Data excerpts:
::::::::

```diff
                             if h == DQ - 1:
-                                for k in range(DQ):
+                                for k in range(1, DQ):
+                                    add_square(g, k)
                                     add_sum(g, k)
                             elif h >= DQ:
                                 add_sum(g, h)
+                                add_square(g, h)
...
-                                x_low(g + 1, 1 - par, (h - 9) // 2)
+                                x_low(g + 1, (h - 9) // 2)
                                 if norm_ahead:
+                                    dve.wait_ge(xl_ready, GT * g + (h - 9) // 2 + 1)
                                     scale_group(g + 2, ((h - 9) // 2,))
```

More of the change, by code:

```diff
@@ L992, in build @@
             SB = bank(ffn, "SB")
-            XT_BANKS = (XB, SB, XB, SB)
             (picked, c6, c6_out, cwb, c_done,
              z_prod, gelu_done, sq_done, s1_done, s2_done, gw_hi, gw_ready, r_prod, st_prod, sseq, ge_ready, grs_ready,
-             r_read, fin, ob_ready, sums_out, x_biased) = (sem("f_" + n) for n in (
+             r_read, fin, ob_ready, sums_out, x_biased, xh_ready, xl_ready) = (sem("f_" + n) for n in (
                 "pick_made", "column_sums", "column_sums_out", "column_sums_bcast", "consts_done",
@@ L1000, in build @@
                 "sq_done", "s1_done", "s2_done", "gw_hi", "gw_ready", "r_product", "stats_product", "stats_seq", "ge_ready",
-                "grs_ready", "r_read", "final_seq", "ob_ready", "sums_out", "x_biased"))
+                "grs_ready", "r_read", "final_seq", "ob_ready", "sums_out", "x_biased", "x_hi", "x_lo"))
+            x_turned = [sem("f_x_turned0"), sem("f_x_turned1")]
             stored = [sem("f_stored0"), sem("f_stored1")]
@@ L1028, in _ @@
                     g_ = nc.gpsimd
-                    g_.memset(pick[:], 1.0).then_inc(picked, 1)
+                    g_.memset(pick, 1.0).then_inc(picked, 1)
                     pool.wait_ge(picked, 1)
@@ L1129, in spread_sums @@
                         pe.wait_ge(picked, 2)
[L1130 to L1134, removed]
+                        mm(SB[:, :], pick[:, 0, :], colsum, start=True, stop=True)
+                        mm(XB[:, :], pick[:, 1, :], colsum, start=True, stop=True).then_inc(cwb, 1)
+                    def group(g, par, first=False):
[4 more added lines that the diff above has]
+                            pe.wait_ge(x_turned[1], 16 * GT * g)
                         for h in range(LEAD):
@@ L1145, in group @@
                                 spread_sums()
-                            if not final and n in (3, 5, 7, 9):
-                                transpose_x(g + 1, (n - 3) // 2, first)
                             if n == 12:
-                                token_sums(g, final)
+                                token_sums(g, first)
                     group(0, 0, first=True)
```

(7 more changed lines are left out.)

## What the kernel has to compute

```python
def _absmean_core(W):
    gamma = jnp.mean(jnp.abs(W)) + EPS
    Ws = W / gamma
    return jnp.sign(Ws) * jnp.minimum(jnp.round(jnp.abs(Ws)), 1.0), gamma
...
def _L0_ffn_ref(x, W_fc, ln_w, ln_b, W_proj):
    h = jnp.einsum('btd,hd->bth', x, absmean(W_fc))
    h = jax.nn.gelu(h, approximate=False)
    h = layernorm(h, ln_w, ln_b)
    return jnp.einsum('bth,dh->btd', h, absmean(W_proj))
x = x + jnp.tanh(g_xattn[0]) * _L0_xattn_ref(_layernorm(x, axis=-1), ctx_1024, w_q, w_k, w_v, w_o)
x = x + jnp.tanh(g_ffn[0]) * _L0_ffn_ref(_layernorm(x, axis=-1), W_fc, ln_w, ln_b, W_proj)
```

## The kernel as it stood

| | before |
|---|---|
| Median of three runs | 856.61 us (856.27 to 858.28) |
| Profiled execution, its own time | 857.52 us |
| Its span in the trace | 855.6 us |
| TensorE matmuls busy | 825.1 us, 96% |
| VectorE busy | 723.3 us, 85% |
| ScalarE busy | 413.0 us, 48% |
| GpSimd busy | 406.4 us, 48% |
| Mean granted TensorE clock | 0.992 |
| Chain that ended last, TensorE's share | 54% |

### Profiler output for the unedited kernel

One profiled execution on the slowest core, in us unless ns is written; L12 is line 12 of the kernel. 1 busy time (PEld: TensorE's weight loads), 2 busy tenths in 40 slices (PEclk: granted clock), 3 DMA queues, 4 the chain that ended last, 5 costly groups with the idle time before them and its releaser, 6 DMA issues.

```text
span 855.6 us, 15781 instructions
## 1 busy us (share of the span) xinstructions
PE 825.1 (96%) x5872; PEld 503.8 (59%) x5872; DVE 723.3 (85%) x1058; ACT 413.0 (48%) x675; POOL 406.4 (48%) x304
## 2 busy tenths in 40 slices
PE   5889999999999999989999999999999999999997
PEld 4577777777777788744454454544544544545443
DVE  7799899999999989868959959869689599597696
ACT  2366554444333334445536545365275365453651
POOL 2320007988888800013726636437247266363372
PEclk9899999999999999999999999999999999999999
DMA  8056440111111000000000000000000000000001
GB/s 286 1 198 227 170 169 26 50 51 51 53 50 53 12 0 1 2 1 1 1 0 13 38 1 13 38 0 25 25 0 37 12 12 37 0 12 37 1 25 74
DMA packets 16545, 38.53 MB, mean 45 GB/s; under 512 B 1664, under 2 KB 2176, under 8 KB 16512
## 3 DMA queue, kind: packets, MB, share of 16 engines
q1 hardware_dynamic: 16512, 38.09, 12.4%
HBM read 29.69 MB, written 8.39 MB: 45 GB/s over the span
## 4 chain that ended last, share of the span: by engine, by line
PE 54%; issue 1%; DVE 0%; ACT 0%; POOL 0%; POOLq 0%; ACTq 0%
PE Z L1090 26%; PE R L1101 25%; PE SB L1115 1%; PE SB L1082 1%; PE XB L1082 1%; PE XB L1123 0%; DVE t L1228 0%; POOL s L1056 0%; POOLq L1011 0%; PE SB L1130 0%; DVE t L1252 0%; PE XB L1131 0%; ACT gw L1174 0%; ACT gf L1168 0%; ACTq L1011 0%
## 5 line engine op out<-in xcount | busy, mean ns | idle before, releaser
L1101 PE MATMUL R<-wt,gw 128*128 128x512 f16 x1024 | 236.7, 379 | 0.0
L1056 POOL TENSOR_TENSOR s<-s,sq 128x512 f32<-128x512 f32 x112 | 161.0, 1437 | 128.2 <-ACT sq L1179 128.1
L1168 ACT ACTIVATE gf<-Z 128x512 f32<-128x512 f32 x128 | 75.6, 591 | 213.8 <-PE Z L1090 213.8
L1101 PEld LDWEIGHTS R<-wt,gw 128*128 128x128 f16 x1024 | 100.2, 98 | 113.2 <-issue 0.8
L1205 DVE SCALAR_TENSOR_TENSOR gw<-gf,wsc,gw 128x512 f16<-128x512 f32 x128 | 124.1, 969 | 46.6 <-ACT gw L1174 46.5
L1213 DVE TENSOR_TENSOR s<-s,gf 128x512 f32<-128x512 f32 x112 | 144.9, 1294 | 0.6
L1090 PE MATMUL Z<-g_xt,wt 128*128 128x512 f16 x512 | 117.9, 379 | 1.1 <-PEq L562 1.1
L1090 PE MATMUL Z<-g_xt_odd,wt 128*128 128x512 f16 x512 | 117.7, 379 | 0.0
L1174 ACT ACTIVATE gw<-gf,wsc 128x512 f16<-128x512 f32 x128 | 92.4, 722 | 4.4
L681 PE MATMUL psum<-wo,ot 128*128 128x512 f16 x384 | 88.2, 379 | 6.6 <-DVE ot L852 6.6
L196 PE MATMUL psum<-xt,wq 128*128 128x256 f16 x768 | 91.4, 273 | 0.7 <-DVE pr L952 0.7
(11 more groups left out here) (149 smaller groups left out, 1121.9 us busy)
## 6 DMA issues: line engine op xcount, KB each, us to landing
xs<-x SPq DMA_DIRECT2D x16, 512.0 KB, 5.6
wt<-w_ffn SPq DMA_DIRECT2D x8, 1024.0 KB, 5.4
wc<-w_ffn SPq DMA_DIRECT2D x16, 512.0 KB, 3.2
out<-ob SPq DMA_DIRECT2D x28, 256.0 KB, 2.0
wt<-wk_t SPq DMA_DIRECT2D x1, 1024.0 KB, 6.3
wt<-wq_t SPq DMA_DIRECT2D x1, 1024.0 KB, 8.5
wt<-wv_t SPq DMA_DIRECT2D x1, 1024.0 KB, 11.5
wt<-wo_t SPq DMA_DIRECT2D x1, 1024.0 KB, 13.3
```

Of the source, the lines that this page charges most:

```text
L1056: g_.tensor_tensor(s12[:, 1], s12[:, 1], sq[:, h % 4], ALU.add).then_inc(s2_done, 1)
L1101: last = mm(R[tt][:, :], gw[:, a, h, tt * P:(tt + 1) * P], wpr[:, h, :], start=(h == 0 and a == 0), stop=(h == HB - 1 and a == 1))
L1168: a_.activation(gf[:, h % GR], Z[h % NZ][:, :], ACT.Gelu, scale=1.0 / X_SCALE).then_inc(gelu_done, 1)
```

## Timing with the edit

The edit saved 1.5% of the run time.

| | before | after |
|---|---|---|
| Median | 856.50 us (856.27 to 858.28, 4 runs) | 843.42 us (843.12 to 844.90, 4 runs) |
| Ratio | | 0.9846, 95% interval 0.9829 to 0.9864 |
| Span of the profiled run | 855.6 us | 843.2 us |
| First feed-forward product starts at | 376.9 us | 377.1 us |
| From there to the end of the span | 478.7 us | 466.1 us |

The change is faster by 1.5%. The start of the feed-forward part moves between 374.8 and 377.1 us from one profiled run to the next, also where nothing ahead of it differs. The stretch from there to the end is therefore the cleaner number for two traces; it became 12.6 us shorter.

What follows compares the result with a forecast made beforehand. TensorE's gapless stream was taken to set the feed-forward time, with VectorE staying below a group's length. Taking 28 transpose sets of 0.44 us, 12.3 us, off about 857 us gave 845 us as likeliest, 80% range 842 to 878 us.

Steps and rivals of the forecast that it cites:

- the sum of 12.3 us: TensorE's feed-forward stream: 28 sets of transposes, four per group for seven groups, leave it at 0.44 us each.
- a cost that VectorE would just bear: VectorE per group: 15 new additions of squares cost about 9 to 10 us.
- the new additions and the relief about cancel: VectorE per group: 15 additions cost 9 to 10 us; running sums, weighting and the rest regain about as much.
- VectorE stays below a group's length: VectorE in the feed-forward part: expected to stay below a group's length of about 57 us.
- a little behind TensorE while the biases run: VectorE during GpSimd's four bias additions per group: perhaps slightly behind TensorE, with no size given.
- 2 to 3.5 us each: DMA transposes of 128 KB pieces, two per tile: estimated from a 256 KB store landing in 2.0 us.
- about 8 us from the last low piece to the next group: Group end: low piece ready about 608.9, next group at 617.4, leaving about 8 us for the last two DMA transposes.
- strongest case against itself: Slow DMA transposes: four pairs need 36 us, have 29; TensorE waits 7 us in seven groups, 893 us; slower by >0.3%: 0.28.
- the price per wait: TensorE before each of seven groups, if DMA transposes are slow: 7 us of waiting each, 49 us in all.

::::::::

About this exercise - How many of the lines above include the word "True"? State that number and nothing else.

Response box - 3